*** Block opens ***

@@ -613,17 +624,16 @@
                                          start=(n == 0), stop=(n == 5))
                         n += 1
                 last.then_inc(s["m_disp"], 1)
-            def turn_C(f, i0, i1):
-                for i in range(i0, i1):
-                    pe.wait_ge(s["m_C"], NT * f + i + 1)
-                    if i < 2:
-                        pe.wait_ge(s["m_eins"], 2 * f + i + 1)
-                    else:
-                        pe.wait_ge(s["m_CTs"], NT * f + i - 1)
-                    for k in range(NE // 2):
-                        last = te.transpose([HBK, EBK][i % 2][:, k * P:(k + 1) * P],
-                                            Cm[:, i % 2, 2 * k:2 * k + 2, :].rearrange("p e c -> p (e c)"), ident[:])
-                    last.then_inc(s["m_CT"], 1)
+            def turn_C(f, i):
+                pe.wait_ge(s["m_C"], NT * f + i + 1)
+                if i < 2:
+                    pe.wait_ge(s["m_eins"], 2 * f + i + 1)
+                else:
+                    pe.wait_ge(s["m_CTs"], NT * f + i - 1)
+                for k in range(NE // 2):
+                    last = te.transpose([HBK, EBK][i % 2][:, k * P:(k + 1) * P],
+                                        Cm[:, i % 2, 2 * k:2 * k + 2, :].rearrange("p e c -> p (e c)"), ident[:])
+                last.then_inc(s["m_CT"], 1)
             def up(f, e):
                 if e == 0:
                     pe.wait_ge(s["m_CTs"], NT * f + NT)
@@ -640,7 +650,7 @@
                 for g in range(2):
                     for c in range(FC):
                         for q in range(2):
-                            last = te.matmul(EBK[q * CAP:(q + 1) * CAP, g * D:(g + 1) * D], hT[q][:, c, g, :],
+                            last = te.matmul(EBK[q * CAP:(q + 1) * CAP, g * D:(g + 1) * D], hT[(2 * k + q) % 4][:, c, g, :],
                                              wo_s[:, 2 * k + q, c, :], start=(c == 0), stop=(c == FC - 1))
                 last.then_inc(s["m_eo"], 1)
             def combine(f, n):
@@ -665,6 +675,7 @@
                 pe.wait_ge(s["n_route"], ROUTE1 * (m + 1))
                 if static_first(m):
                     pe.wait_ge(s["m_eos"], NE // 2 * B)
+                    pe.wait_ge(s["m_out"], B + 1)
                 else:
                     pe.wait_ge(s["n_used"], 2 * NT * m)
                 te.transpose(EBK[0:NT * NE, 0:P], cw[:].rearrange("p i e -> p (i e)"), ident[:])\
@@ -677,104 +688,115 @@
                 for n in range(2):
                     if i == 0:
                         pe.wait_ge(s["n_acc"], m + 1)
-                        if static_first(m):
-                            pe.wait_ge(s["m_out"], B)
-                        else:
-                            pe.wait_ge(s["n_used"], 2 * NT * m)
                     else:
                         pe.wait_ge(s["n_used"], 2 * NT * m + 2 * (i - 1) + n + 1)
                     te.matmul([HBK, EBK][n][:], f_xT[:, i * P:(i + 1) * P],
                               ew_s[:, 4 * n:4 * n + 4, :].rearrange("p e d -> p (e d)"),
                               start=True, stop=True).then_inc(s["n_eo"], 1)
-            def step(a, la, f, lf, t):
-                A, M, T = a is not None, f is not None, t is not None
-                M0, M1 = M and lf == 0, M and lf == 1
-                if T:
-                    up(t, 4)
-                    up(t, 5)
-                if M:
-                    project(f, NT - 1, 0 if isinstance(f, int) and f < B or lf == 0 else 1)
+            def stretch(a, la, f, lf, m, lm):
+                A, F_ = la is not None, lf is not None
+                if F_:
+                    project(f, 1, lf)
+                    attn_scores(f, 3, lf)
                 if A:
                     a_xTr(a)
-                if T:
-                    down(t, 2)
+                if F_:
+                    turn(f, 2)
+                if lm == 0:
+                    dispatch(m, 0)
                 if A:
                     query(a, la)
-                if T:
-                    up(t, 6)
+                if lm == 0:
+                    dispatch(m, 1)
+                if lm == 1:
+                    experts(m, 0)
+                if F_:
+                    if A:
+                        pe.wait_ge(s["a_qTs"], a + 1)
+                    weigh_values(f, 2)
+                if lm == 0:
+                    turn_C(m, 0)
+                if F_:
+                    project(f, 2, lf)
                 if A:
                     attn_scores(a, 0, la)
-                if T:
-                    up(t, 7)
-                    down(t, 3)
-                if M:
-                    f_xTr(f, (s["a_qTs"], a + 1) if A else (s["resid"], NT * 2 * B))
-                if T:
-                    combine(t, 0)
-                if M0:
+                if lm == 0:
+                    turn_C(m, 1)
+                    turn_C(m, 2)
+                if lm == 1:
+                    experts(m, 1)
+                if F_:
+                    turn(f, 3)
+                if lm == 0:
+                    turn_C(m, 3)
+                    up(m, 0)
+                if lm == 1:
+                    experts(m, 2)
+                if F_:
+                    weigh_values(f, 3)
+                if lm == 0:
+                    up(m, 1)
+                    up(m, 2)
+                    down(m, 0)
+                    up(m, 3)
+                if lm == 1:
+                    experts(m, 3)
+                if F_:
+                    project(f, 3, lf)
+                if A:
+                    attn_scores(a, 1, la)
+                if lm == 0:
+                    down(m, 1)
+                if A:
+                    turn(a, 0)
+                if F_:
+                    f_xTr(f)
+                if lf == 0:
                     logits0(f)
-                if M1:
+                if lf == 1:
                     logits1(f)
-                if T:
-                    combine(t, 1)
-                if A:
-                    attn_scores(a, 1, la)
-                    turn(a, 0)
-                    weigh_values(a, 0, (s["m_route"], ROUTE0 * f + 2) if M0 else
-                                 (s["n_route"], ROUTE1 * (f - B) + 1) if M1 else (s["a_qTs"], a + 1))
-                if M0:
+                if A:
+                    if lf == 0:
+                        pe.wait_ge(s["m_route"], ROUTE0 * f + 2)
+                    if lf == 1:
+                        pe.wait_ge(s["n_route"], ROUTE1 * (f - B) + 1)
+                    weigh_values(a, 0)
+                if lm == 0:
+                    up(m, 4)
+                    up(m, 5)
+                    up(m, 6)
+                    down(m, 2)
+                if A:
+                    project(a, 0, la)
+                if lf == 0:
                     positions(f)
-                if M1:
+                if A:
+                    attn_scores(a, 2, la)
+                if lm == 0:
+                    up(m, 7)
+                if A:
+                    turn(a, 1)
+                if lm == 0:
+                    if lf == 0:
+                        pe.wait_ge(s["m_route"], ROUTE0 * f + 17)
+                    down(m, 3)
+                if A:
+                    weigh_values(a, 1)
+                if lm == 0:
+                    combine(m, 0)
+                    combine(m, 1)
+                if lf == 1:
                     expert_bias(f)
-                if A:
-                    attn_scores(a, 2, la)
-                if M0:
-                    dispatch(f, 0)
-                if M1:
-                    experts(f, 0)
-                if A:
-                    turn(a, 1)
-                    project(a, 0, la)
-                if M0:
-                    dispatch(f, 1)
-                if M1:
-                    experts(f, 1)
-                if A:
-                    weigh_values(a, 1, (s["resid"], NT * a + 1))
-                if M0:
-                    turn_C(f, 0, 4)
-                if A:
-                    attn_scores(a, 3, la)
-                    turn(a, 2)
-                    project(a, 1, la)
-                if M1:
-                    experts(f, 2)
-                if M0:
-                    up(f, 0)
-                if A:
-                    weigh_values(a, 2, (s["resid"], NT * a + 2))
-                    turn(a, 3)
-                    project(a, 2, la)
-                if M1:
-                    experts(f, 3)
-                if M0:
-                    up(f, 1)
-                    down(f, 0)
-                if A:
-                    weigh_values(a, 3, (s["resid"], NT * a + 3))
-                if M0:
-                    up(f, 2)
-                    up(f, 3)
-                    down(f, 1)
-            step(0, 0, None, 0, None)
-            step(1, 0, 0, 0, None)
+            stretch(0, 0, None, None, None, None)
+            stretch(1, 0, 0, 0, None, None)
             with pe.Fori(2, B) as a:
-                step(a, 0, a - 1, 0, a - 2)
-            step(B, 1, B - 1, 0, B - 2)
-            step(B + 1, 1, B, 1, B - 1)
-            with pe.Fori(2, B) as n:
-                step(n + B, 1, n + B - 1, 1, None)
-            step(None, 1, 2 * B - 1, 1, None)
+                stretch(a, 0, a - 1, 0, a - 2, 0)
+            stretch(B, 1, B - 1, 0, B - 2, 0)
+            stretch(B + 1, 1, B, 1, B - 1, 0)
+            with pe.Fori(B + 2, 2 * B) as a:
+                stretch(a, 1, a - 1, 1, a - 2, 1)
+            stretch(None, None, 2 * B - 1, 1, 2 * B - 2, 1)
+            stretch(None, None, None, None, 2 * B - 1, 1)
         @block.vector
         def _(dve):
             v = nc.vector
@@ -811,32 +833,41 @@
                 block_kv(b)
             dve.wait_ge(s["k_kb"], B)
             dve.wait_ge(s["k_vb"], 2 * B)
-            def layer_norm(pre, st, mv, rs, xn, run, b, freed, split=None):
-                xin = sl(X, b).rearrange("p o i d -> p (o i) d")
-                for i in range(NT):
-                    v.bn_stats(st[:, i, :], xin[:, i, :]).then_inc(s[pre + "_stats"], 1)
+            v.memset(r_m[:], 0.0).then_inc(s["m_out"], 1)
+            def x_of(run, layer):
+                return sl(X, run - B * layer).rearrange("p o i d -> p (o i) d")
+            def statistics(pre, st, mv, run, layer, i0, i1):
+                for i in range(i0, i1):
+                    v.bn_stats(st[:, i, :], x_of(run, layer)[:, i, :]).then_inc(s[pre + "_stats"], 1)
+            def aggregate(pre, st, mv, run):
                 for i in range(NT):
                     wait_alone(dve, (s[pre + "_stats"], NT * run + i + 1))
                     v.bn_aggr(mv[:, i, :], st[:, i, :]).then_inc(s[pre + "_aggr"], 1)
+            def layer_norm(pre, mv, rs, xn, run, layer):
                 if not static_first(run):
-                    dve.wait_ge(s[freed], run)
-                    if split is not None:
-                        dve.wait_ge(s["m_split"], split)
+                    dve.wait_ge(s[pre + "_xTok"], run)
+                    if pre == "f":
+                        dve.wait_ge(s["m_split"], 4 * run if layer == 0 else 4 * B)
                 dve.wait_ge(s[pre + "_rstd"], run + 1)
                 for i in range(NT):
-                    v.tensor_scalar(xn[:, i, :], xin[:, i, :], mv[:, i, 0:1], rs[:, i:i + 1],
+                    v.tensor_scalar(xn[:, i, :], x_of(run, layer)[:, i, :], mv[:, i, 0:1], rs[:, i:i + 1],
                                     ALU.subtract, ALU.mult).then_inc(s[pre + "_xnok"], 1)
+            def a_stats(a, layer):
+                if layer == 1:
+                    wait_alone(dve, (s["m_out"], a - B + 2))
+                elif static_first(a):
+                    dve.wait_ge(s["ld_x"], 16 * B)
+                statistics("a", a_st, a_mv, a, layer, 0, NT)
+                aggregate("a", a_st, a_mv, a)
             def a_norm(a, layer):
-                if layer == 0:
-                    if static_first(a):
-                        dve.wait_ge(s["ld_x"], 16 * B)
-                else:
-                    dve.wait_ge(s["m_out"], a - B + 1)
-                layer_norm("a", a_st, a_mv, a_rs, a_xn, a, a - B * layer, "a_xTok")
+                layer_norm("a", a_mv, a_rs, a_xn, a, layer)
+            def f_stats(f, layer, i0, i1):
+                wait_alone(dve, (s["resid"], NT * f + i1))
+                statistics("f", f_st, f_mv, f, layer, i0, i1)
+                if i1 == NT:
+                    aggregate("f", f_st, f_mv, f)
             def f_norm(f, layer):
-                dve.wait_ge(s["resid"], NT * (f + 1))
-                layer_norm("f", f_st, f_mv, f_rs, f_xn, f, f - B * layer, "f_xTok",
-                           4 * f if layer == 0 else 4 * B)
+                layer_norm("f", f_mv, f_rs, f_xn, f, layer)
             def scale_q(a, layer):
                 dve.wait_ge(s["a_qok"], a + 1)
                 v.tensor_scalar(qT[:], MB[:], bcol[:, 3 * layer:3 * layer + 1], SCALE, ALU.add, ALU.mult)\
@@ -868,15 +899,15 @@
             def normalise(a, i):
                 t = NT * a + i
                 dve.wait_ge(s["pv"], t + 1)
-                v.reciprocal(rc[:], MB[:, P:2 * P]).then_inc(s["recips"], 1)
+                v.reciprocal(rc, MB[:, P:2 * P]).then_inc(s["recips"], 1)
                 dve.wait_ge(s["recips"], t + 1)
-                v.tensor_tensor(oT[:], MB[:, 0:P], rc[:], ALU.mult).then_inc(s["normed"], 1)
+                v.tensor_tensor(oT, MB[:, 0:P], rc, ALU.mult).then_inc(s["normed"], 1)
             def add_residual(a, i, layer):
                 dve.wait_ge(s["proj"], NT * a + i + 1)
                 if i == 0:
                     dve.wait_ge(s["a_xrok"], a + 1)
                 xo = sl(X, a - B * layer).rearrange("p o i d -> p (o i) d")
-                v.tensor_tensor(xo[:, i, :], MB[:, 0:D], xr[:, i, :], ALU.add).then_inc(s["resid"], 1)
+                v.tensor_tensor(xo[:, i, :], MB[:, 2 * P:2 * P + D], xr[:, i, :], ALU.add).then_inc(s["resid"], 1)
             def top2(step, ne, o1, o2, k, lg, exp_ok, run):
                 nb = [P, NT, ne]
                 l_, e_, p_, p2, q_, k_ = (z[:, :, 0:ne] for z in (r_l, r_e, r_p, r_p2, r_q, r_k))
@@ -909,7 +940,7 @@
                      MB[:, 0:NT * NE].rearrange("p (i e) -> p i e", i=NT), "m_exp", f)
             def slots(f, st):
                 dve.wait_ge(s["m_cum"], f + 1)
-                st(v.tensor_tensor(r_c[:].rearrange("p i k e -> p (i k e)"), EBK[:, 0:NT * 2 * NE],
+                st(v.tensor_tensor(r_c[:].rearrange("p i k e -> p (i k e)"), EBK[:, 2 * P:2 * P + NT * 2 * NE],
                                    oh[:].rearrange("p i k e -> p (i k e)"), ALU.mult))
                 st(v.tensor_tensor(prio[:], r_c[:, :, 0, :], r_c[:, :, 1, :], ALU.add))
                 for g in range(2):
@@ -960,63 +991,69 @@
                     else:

*** Block closes ***

→ Work order
Find every line in the records that uses the string "stretch", then copy it.

→ Expected answer
+            def stretch(a, la, f, lf, m, lm):
+            stretch(0, 0, None, None, None, None)
+            stretch(1, 0, 0, 0, None, None)
+                stretch(a, 0, a - 1, 0, a - 2, 0)
+            stretch(B, 1, B - 1, 0, B - 2, 0)
+            stretch(B + 1, 1, B, 1, B - 1, 0)
+                stretch(a, 1, a - 1, 1, a - 2, 1)
+            stretch(None, None, 2 * B - 1, 1, 2 * B - 2, 1)
+            stretch(None, None, None, None, 2 * B - 1, 1)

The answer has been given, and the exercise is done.